I am a bit new to powerquery and need some help with the points specified below the code.
I have a piece of working code that does the following:
Load the source
find the max "series" of a row, the format is a mix of letters and numbers, i.e. Y21Q3S1, the letters stay the same and the numbers are increasing (year, quarter, and series).
I want to look if a certain tag is assigned to a row, so I search all the tag columns if a tag is present and write that in the "Tags" column and "none" if there were none found
through grouping I find the points per tag, for each "max series"

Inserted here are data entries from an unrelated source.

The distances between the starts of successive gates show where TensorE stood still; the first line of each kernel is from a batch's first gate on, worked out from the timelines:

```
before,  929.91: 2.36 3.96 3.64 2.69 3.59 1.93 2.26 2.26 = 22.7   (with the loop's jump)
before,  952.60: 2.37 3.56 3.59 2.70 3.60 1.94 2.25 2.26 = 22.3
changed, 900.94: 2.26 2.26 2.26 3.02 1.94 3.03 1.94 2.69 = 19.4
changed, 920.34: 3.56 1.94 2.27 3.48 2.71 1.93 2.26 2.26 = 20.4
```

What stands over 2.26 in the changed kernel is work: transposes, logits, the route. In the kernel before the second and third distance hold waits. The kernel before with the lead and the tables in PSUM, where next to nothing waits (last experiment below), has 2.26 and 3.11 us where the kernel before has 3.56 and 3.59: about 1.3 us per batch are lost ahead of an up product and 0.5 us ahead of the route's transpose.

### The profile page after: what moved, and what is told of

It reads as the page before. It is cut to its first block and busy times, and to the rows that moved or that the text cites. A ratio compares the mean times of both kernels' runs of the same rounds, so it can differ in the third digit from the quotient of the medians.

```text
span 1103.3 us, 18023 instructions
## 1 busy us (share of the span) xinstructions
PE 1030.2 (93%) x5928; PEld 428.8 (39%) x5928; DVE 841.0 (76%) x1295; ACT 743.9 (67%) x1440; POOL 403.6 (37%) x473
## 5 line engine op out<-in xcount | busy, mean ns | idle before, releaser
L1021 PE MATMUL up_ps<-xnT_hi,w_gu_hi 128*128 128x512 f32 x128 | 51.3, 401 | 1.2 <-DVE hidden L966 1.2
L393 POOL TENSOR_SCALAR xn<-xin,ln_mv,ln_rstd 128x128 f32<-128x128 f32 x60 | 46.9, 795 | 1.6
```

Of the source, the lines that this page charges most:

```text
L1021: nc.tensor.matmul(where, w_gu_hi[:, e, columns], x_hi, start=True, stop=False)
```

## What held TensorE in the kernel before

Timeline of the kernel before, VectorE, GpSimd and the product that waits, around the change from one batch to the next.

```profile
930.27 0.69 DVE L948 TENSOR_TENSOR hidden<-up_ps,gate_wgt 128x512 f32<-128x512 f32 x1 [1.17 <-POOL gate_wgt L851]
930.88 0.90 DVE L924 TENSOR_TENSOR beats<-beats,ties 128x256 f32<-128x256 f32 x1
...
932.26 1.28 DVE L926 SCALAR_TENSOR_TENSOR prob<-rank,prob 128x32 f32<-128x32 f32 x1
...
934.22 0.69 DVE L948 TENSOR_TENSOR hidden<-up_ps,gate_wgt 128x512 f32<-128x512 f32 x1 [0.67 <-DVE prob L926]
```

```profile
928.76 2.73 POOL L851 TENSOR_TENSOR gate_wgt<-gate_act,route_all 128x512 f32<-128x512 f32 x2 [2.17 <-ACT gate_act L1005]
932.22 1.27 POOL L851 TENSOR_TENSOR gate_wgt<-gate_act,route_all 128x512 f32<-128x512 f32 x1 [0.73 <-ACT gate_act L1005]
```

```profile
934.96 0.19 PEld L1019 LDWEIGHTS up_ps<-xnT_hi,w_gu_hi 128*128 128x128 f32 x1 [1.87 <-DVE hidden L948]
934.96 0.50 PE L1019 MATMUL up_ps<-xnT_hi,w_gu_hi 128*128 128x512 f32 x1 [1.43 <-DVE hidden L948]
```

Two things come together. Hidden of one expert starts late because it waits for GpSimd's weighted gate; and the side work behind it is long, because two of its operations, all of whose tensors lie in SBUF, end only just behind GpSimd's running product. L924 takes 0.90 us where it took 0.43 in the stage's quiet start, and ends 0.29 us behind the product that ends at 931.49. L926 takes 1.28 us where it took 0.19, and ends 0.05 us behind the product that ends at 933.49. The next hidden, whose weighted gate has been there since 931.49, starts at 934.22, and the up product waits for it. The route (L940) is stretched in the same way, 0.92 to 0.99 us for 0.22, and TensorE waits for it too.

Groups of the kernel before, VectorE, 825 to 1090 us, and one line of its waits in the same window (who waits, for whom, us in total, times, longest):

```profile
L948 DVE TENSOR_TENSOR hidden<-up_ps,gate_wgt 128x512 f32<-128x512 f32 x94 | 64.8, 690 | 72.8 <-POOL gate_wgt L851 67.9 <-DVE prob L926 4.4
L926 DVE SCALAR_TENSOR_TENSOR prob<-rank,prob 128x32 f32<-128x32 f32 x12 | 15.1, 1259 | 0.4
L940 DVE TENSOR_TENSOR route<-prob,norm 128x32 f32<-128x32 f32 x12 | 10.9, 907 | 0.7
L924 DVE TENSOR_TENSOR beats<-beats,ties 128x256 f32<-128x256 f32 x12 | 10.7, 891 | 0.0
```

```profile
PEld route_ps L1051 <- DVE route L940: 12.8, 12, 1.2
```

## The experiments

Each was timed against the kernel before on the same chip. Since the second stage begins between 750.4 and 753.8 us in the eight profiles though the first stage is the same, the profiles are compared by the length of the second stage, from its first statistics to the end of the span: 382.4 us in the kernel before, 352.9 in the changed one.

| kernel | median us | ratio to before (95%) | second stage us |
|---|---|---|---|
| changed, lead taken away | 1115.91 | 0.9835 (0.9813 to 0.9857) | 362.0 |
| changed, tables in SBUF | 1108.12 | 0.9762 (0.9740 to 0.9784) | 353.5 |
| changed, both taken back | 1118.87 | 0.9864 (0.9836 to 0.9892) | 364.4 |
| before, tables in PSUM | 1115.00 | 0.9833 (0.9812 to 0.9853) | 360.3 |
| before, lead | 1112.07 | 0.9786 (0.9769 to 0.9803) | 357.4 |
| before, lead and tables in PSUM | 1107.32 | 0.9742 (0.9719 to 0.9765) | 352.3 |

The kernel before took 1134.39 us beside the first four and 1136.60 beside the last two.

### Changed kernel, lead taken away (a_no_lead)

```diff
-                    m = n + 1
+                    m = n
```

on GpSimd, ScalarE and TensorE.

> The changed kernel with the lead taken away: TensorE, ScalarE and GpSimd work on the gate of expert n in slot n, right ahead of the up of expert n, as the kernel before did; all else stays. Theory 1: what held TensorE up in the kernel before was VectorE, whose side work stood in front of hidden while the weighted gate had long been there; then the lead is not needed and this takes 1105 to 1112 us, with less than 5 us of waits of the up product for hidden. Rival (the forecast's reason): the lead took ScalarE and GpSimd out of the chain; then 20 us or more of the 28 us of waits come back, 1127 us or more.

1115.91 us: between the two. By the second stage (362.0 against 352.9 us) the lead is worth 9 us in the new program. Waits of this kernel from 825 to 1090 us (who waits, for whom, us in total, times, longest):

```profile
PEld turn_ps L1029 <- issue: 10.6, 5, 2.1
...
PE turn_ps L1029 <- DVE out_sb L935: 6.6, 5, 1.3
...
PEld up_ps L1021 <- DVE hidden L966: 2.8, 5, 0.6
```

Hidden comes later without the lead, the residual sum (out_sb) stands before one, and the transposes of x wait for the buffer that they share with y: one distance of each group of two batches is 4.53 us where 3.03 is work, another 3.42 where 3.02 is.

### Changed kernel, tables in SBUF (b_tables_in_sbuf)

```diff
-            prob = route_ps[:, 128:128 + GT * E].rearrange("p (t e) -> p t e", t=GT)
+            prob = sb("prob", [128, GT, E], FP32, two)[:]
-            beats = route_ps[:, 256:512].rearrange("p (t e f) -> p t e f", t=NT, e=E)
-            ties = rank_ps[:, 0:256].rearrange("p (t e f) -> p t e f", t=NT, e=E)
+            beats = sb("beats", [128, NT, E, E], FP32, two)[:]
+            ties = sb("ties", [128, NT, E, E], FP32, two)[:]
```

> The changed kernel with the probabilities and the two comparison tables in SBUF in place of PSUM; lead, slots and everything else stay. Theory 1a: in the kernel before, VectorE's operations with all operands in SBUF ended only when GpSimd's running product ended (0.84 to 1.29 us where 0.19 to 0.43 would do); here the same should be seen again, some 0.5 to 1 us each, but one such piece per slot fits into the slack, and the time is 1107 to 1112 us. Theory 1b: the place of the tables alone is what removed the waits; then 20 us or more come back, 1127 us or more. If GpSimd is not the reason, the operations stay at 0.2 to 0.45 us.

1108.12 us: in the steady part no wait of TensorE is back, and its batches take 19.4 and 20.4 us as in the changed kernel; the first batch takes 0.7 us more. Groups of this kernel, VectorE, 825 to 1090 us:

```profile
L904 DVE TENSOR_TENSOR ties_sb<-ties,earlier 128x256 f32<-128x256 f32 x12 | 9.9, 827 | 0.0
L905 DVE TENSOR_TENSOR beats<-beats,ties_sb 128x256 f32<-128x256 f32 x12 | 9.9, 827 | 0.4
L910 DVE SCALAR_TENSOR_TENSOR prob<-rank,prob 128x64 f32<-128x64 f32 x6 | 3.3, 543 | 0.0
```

I finally present it in a table in excel with first column being the series, then a column for the Tags as well as a column "None" if none of the Tags were present. I add a last updated date column.
The code:
let
Source = Csv.Document(Web.Contents("somefile.csv"),[Delimiter=",", Columns=32, Encoding=65001, QuoteStyle=QuoteStyle.None]),
#"Promoted Headers" = Table.PromoteHeaders(Source, [PromoteAllScalars=true]),
#"Changed Type with Locale" = Table.TransformColumnTypes(#"Promoted Headers", {{"Custom field (Points)", type number}}, "en-GB"),
#"Added Custom" = Table.AddColumn(#"Changed Type with Locale", "Max Series", each List.Max({[Series], [Series_1], [Series_2], [Series_3], [Series_4]})),
Tags = Table.AddColumn(#"Added Custom", "Tags", each if List.Contains({[Tags], [Tags_7], [Tags_8], [Tags_9], [Tags_10], [Tags_11], [Tags_12], [Tags_13], [Tags_14], [Tags_15], [Tags_16], [Tags_17], [Tags_18], [Tags_19], [Tags_20], [Tags_21], [Tags_22], [Tags_23]}, "tag1") then "tag1"

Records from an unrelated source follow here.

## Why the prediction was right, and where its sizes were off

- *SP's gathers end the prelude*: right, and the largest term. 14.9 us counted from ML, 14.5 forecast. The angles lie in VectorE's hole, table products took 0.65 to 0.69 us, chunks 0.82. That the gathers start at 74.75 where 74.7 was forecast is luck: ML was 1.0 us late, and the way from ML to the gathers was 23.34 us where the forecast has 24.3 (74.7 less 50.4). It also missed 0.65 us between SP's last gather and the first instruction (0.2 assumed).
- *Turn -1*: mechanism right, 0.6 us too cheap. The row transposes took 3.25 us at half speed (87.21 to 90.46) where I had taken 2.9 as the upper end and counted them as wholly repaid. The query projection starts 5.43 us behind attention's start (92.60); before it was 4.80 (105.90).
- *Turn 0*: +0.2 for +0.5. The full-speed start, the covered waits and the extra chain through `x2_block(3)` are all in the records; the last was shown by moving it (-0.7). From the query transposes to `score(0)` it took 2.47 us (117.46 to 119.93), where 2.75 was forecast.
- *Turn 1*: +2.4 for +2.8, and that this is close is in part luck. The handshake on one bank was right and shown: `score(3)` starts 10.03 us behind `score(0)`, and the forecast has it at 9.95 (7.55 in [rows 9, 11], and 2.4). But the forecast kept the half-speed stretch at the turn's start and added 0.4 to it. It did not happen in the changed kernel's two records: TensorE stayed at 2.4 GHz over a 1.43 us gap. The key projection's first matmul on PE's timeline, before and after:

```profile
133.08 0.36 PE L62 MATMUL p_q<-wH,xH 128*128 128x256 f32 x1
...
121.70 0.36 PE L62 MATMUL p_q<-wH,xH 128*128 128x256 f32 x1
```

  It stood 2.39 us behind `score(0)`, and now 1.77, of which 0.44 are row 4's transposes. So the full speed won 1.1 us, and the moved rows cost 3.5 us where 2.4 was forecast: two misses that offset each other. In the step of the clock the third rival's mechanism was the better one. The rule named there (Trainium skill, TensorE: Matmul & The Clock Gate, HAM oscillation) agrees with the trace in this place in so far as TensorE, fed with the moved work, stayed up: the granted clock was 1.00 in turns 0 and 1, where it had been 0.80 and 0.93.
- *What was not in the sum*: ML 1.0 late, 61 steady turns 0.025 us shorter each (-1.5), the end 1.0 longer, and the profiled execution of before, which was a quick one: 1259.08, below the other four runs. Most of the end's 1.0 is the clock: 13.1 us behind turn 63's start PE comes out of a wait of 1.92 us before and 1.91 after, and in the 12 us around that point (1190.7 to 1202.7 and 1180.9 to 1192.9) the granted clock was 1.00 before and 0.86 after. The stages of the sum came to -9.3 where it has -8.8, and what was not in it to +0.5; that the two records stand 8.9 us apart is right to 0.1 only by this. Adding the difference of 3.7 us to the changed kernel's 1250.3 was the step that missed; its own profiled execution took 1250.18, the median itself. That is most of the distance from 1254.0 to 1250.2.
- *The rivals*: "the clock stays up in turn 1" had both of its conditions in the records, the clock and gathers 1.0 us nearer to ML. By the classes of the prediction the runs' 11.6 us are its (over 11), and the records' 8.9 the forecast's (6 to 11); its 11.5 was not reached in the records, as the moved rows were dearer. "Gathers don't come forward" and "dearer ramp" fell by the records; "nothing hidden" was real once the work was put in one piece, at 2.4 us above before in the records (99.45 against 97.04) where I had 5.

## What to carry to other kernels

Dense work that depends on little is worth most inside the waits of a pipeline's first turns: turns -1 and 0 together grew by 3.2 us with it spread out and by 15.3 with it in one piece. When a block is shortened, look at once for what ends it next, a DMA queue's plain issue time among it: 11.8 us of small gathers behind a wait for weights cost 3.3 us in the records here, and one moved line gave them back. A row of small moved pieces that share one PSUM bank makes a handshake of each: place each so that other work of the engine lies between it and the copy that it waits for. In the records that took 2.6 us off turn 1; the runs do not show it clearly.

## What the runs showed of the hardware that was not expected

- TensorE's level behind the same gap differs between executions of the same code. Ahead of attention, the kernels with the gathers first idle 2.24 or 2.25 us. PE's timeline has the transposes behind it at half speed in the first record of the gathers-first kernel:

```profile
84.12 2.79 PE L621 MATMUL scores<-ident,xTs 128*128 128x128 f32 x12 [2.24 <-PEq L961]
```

else if List.Contains({[Tags], [Tags_7], [Tags_8], [Tags_9], [Tags_10], [Tags_11], [Tags_12], [Tags_13], [Tags_14], [Tags_15], [Tags_16], [Tags_17], [Tags_18], [Tags_19], [Tags_20], [Tags_21], [Tags_22], [Tags_23]}, "tag2") then "tag2"
else if List.Contains({[Tags], [Tags_7], [Tags_8], [Tags_9], [Tags_10], [Tags_11], [Tags_12], [Tags_13], [Tags_14], [Tags_15], [Tags_16], [Tags_17], [Tags_18], [Tags_19], [Tags_20], [Tags_21], [Tags_22], [Tags_23]}, "tag3") then "tag3"
else "zzzNone"),
RemoveDummy = Table.SelectRows(Tags, each [ID] <> "ID-1234"),
#"Grouped Rows" = Table.Group(RemoveDummy, {"Max Series", "Tags"}, {{"Points per Tags", each List.Sum([#"Custom field (Points)]), type number}}),
#"Sorted Rows" = Table.Sort(#"Grouped Rows",{{"Tags", Order.Ascending}}),
#"Pivoted Column" = Table.Pivot(#"Sorted Rows", List.Distinct(#"Sorted Rows"[Tags]), "Tags", "Points per Tags"),
#"Renamed Columns" = Table.RenameColumns(#"Pivoted Column",{{"zzzNone", "None"}, {"Max Series", "Series"}}),
#"Added Custom1" = Table.AddColumn(#"Renamed Columns", "Last update", each DateTime.LocalNow()),
#"Changed Type1" = Table.TransformColumnTypes(#"Added Custom1",{{"Last update", type datetime}})
in
#"Changed Type1"
The "Series" and "Tags" columns are a multivariable field, containing all series and tags and is translated by excel into multiple columns. The issue is that the number of series and tags are changing and to try coping with this I have created a dummy row with a lot of series. However, as you can see from the code this also changes and somehow "Tags_2" to "Tags_6" has disappeared and I had to error correct by removing these from the code.
Is there a dynamic way to if any column "Tags_*" contains "tag1" then... so I don't have to hard-code this?
Same goes for the "Max Series" where I would like to dynamically take max value of any columns "Series_*"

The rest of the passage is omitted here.